Pulmonary vein stenosis is a rare congenital disease seen in neonates and children comprises only 0.4% of all congenital heart disease cases (1). Affected patients most often become symptomatic in the first few months to years of life, and frequently have 1 or more additional cardiac anomalies. Approximately one half of patients with primary pulmonary vein stenosis have some type of associated cardiac defect (6). Primary pulmonary vein stenosis is believed to result from the abnormal incorporation of the common pulmonary vein into the left atrium in the later stages of cardiac development (1). Recent studies have documented progression from normal pulmonary venous flow patterns in a significant number of patients who later developed progressive pulmonary vein stenosis (7). The evaluation of stenotic pulmonary veins is necessary in any young patient with severe pulmonary hypertension.

Pulmonary vein stenosis in adults is even rarer, and the small number of reported cases has often been associated with mediastinal processes such as neoplasms, sarcoidosis, or fibrosing mediastinitis (23), and recently has been identified as a complication of radiofrequency ablation procedures for atrial fibrillation (4). Lung parenchyma shows interstitial edema, alveolar edema, or fibrosis, resulting from long-standing insufficient venous drainage in most pediatric patients (89). However, no definite pulmonary parenchymal abnormalities in our patient were noted. Small nodular densities with pleural thickening on chest radiograph were likely to be a collateral vascular structure on chest CT scans. A markedly dilated right superior pulmonary vein and collateral vascular structure in the superior segment of the right lower lobe without connection to left atrium on CT scan, suggests the complete compensation of anomalous venous drainage. The final diagnosis could be made by angiography. Similar to the present case, a case described as isolated pulmonary vein stenosis associated with full compensation of intrapulmonary venous drainage was reported by Saida (10). However, only a tortuous pulmonary vessel in the parahilar region of the right lung field on chest film in that study was noted, compared with collateral vascular structures in the peripheral region and dilated pulmonary vessels in the right hilar area region in our study. In addition, Saida didn't mention whether the patient had pulmonary arterial hypertension or not. To knowledge of the presence of pulmonary arterial hypertension is very important because the severity of pulmonary hypertension is part of the assessment of the condition's prognosis.

Patients with the pediatric form of congenital pulmonary vein stenosis have a very poor prognosis.
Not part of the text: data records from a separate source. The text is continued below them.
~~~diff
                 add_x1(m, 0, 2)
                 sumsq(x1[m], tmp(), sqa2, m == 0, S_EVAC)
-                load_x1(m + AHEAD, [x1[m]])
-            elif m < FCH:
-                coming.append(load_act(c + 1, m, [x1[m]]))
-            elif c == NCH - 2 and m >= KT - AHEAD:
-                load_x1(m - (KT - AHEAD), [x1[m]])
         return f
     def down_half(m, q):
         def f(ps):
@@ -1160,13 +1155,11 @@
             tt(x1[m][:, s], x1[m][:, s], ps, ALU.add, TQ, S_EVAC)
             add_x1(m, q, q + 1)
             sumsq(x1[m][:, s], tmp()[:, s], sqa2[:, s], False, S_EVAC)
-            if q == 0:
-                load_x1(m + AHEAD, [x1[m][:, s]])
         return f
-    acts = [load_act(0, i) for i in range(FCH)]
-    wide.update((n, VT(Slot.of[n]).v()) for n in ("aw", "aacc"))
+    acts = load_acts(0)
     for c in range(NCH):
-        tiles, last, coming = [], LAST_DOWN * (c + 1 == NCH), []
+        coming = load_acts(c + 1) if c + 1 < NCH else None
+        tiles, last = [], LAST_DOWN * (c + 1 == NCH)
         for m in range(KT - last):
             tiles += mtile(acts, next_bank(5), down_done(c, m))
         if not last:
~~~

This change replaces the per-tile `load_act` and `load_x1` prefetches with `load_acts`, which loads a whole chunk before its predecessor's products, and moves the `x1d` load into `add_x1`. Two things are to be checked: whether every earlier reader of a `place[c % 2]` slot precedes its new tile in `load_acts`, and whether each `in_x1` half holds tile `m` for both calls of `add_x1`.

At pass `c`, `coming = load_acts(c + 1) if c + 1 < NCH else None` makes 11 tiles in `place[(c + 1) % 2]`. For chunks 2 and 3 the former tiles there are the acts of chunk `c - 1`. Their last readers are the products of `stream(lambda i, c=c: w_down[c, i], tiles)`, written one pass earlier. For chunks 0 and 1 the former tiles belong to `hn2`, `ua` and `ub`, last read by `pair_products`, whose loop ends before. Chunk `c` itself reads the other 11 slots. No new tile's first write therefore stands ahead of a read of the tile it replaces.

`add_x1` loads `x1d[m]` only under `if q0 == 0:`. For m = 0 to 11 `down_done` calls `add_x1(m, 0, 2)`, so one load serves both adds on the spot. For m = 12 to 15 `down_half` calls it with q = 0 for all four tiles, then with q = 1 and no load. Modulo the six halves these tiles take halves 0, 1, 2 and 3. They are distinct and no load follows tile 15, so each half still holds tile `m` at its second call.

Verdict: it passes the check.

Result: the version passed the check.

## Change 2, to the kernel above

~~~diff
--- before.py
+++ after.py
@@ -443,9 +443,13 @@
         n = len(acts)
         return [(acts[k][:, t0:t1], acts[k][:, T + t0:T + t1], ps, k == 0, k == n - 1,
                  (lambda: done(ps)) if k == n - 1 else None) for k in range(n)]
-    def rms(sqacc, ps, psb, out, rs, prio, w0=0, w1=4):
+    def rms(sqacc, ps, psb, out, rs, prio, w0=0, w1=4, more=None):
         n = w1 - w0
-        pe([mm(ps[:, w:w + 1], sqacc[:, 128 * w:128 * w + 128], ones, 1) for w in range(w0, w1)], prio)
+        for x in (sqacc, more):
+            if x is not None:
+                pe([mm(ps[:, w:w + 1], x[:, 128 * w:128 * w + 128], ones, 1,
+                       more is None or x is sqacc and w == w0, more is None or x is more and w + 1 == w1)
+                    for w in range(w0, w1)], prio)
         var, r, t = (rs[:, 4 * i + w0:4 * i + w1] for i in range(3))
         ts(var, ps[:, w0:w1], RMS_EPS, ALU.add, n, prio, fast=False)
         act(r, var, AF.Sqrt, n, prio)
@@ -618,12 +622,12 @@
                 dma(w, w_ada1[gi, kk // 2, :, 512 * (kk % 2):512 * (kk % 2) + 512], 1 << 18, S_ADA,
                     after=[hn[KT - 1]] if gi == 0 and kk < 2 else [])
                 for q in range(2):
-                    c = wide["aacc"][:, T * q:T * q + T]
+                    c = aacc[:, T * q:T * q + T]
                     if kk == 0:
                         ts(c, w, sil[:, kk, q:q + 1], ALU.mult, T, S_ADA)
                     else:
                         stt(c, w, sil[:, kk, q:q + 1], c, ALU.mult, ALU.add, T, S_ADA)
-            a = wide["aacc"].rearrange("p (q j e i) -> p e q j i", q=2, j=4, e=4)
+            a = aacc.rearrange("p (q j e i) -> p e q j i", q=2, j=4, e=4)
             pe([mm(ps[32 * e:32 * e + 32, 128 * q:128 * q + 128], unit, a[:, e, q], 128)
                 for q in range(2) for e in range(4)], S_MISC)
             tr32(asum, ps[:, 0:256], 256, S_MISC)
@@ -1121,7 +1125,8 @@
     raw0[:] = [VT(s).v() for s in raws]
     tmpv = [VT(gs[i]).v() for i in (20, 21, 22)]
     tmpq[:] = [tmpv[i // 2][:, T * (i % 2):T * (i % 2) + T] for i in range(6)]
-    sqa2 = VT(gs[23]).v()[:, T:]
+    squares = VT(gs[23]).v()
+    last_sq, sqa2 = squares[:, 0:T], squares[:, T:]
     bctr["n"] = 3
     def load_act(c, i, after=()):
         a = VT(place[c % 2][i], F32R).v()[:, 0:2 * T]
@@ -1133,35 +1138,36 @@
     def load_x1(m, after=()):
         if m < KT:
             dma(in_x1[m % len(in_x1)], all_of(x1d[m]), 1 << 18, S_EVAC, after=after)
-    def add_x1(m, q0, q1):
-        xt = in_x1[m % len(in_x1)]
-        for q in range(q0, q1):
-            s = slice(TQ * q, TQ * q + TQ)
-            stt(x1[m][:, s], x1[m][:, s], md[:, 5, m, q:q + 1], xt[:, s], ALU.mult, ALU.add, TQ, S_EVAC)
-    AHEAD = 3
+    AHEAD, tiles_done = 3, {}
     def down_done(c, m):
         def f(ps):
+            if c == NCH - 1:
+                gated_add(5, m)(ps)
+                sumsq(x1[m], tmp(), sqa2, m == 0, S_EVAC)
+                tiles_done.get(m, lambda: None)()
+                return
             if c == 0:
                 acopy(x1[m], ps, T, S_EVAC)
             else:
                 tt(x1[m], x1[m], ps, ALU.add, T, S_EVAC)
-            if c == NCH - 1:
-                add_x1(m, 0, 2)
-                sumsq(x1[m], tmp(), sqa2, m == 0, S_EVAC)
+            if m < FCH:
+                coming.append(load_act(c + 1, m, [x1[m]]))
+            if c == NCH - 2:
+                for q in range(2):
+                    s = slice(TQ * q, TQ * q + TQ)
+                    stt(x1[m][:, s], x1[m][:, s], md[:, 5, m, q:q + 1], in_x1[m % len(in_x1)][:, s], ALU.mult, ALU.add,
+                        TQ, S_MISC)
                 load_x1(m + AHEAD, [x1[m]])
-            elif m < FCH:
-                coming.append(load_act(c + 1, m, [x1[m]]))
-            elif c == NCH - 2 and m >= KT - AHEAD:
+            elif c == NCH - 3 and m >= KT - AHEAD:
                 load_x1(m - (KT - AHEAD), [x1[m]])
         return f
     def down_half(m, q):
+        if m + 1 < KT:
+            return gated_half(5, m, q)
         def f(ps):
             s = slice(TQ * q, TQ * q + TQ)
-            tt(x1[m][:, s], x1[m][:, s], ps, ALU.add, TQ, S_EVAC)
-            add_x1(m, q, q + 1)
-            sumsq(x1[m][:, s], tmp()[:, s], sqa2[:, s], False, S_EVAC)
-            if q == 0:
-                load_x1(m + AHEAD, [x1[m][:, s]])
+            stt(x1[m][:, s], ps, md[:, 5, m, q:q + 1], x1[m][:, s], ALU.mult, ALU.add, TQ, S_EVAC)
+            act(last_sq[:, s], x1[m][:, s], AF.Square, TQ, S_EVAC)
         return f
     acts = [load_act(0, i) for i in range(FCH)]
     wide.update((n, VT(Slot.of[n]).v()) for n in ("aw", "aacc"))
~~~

Survival to adulthood without treatment rarely occurs because the symptom emerges in infants with accompanying progressively worsening pulmonary hypertension (5). The prognosis depends on the severity of the associated cardiac disease and the number of the stenosed pulmonary veins (7). The cause of death is usually a pulmonary hypertensive crisis, recurrent pulmonary infection, or massive hemoptysis. Although the precise natural history of milder forms of congenital pulmonary vein stenosis is not entirely clear, patients with only 1 or 2 pulmonary veins involved have a significantly more benign course. Breinholt (7) found a mortality rate of 83% in pediatric patients with 1 or 2 stenosed pulmonary veins. Our patient has no cardiac anomaly in spite of mild pulmonary hypertension and only a single pulmonary vein stenosis with collateral circulation. Thus, we consider that our patient would have a better prognosis. To our knowledge, asymptomatic patients with isolated pulmonary vein stenosis associated with chronic compensation through venous collateral drainage have been very extremely rare, and our patient is to date the oldest adult among those with a diagnosis of pulmonary vein stenosis. More asymptomatic patients of isolated pulmonary vein stenosis with chronic compensation could be diagnosed as a result of increased awareness and improvements in noninvasive imaging modalities.